For women, however, it is the same struggle for visibility amongst
structures that have been determined and governed by men. Women with
disabilities, who face unique human rights abuses and to a greater level
than men, in many cases remain marginalised and excluded in holistic
approaches to disability that treat every person as ’equal’ regardless of
their gender, race, sexuality, class etc. Like the journeys that have taken
place within women’s rights movements across the world, it is the centres of
power and wealth that have tended to dominate disability studies and the
disability rights landscape, and as a result the most marginalised people -
the poor, women, people of colour - have had their voices thwarted.
Reimagining women - Disability and feminism
The commonalities between women’s rights and disability rights struggles
are difficult to ignore. As Garland-Thomson notes: ‘’the pronouncements in
disability studies of what we need to start addressing are precisely issues
that feminist theory has been grappling with for years’‘ [7]. It is not just
the fact that feminist analyses of gender, race and class can provide
insight and inform analyses of disability and vice versa, but more
importantly because women with disabilities are an integral part of women’s
rights movements and face the same struggles and the same structures that
marginalise and exclude, but at deeper and more profound levels - both
outside and inside women’s rights movements.
In this context, feminist and women’s rights movements and organisations
have an obligation to integrate disability rights into their agendas,
because like sexism and racism, disability is structured by social
oppression and discrimination. In addition, there is a critical need to
recognise that focusing on disability as a minority issue within women’s
rights is disempowering to disabled women. The discourse within the
disability rights movements is positive and empowering, just like the
discourse within the women’s rights movements that treats women as agents
of change rather than passive victims. Disabled women are too quickly
labelled ’dependent’ because they need assistance with the every day tasks
of living, but as one disabled feminist has written: ‘’Independence is not
about doing everything for yourself but about having control over how help
is provided’‘[8].
As we move forward in our journeys of reimagining women and women’s rights
agendas, we realise that this statement can apply to every context.

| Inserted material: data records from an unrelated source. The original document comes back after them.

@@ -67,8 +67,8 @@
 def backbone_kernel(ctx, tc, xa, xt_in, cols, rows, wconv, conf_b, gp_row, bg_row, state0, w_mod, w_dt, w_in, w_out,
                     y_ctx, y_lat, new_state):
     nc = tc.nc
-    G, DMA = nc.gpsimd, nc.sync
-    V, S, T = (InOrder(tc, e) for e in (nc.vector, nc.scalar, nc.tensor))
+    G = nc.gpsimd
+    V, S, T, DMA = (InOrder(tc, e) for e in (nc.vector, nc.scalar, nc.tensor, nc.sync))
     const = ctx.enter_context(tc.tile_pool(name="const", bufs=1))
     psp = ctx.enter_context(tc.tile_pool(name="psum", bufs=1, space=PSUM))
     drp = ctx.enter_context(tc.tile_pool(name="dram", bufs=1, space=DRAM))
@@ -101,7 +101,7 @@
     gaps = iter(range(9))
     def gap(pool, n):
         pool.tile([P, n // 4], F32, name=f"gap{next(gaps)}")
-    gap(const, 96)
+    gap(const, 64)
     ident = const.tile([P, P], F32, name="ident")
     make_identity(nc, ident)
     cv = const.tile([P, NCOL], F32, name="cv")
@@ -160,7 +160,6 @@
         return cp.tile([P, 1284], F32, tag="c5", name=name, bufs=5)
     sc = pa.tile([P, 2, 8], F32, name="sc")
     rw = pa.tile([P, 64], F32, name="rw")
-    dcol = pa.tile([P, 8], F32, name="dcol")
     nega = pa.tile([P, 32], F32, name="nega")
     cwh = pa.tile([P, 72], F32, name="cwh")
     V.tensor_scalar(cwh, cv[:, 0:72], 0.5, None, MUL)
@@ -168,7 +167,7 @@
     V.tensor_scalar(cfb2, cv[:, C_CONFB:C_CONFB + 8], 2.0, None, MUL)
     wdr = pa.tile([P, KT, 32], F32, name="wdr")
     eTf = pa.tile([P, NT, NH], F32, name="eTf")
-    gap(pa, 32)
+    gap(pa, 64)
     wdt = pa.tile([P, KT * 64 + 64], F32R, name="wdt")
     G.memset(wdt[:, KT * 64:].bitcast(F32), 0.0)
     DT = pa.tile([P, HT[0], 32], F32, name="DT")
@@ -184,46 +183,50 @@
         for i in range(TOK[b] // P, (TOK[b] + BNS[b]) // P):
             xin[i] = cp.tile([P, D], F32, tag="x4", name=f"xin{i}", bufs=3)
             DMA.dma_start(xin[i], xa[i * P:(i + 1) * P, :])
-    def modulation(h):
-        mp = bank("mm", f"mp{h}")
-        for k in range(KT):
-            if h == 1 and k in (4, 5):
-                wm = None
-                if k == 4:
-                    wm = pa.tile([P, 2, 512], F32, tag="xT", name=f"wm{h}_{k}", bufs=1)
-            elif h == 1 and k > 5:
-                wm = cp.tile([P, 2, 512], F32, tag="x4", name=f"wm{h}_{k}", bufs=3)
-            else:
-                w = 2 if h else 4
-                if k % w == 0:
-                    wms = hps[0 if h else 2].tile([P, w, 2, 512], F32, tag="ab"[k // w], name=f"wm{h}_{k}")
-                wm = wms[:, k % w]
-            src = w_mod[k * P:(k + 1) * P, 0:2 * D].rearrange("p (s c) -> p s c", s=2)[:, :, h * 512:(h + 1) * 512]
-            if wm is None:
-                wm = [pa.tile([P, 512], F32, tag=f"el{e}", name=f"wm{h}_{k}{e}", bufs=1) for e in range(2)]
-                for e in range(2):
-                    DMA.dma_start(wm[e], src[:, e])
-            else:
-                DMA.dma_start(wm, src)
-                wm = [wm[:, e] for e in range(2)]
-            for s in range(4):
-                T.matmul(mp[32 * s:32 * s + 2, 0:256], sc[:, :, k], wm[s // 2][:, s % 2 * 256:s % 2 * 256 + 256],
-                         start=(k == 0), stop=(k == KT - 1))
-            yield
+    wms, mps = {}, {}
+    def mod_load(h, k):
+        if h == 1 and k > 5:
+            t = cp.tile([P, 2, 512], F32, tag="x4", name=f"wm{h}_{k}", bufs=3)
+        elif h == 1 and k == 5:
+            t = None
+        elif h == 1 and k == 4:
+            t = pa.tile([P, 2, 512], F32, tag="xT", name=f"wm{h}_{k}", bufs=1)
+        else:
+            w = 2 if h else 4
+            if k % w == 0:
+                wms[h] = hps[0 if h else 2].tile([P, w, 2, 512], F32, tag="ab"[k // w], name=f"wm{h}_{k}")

Cristina Francisco aptly explained in the above interview how global
feminist movements ’'have to know that is not possible to speak about
empowerment and progress for women when other groups, such as women with
disabilities, are suffering discrimination and violation of their rights,
and don’t have the same opportunities to participate.‘' Once disabled women
have control over how their voices are integrated into wider feminist
movements, then they will not only be participating in feminist agendas,
they will be setting the agendas that are most relevant to them.
Notes:
[1] Alessandra Iantaffi, 2001. ’'Disabled Women’s Lives’‘ in Women in
Action, available from
http://www.isiswomen.org/pub/wia/wia201[2] Human Rights Watch - ’'Women and Girls with Disabilities’‘ available
from www.hrw.org
[3] Rosemarie Garland-Thomson, ’'Integrating Disability, Transforming
Feminist Theory’‘ in NWSA Journal Volume 14, No.3. Available from:
http://iupress.indiana.edu/journals/nwsa14-3.html[4] See Note 2.
[5] See Note 2.
[6]See UN Enable,
http://www.un.org/esa/socdev/enable/rights/ahc7.htm[7] Ibid Note 3.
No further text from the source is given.